Calcium mobilization and protease-activated receptor cleavage after thrombin stimulation in motor neurons

Abstract

Thrombin, the ultimate enzyme in the blood coagulation cascade, has prominent actions on various cells, including neurons. As in platelets, thrombin increases [Ca2+]i mobilization in neurons, and also retracts neurites. Both these effects are mediated through a G protein-coupled, proteolytically activated receptor for thrombin (PAR-1). Prolonged exposure to thrombin kills neurons via apoptosis, that may also involve PAR-1 activation. Increased [Ca2+]i has been a unifying mechanism proposed for cell death in several neurodegenerative diseases. Thrombin-elevated calcium levels may activate intracellular cascades in neurons leading to cell death. Since thrombin mediates its diverse effects on cells through both heterotrimeric and monomeric G proteins, we also explored what effect altering differential G protein coupling would have on the neuronal response to thrombin. We studied calcium mobilization by thrombin in a model motor neuronal cell line, NSC19, using fluorescence image analysis. Confirming effects in other neuronal types, thrombin caused dramatic increases in [Ca2+]i levels, both transiently and after prolonged exposure, which involved activation and cleavage of the PAR-1 receptor. Using enzyme linked immunosorbent assay (ELISA) and dot-blot analysis, we found that the N-terminal fragment of PAR-1 was released into the medium after exposure to thrombin. We confirmed that PAR-1 protein and mRNA expression occurred in motor neurons.

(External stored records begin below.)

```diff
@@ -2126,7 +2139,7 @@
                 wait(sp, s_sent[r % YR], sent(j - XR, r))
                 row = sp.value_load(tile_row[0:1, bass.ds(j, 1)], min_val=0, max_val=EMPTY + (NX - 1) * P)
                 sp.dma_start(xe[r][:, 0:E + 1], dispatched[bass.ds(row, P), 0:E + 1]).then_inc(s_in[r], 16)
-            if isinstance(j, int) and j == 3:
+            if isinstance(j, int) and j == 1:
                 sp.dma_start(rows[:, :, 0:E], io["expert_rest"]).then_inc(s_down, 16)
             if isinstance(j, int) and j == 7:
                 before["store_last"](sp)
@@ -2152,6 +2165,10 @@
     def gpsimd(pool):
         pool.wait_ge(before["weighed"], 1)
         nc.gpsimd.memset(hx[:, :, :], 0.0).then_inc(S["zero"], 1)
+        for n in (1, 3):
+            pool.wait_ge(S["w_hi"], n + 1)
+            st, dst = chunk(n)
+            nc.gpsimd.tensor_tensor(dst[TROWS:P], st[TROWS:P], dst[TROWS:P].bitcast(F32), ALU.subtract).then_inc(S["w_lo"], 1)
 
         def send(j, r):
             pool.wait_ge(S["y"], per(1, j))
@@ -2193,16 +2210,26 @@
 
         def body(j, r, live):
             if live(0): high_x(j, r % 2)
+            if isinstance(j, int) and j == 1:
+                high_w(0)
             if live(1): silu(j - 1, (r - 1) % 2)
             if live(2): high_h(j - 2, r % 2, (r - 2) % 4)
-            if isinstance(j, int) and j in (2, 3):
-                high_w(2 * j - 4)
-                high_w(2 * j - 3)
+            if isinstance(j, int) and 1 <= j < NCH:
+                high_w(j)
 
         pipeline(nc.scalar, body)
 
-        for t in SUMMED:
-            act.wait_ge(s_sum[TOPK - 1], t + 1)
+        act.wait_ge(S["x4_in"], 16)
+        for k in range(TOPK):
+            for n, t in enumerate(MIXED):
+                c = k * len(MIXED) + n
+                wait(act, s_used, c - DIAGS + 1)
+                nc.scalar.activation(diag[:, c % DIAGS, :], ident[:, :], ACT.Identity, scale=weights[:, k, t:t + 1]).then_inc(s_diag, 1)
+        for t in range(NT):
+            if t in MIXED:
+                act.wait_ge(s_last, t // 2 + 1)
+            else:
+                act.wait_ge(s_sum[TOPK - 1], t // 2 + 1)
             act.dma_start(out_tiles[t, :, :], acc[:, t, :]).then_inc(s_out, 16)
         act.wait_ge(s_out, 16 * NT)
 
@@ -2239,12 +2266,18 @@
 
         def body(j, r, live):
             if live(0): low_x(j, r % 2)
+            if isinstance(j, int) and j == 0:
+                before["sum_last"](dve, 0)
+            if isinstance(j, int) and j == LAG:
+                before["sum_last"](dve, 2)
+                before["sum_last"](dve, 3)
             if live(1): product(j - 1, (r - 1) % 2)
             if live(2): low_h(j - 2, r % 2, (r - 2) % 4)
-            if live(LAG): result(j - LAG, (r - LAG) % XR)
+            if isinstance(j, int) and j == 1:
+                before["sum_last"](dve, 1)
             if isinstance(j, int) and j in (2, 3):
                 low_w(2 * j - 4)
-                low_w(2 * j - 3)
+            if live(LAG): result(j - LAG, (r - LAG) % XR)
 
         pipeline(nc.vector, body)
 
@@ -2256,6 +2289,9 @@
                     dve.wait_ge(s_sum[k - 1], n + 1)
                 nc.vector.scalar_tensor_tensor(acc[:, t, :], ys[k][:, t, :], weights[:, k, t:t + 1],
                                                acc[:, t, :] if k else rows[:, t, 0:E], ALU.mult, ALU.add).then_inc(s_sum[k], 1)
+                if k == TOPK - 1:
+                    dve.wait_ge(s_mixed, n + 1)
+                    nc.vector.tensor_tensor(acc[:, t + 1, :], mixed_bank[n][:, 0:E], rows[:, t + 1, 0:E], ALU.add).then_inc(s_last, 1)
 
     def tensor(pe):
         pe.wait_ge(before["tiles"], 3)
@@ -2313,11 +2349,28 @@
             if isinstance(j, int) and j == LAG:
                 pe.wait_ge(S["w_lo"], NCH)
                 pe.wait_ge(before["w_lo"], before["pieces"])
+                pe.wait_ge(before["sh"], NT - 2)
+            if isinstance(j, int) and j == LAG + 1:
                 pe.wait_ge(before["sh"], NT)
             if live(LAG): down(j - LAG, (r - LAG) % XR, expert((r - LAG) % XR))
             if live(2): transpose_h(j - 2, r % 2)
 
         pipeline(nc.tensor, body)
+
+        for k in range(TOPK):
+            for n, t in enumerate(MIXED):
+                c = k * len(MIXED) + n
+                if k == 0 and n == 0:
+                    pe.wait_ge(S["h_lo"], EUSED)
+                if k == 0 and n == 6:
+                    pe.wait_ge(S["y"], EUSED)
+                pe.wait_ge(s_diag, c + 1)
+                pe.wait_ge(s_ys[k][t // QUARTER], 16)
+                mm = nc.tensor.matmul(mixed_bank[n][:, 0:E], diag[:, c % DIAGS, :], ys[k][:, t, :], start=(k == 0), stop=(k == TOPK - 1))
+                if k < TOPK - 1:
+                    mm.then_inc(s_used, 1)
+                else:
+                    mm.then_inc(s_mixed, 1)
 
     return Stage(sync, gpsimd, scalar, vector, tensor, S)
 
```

We found that cholera toxin inhibited thrombin-mediated Ca2+ influx, pertussis toxin did not significantly alter thrombin action, and lovastatin, a small 21-kDa Ras GTPase (Rho) modulator, showed a tendency to reduce the thrombin effect. These data indicate that thrombin-increased [Ca2+]i, sufficient to trigger cell death in motor neurons, might be approached in vivo by modulating thrombin signaling through PAR-1.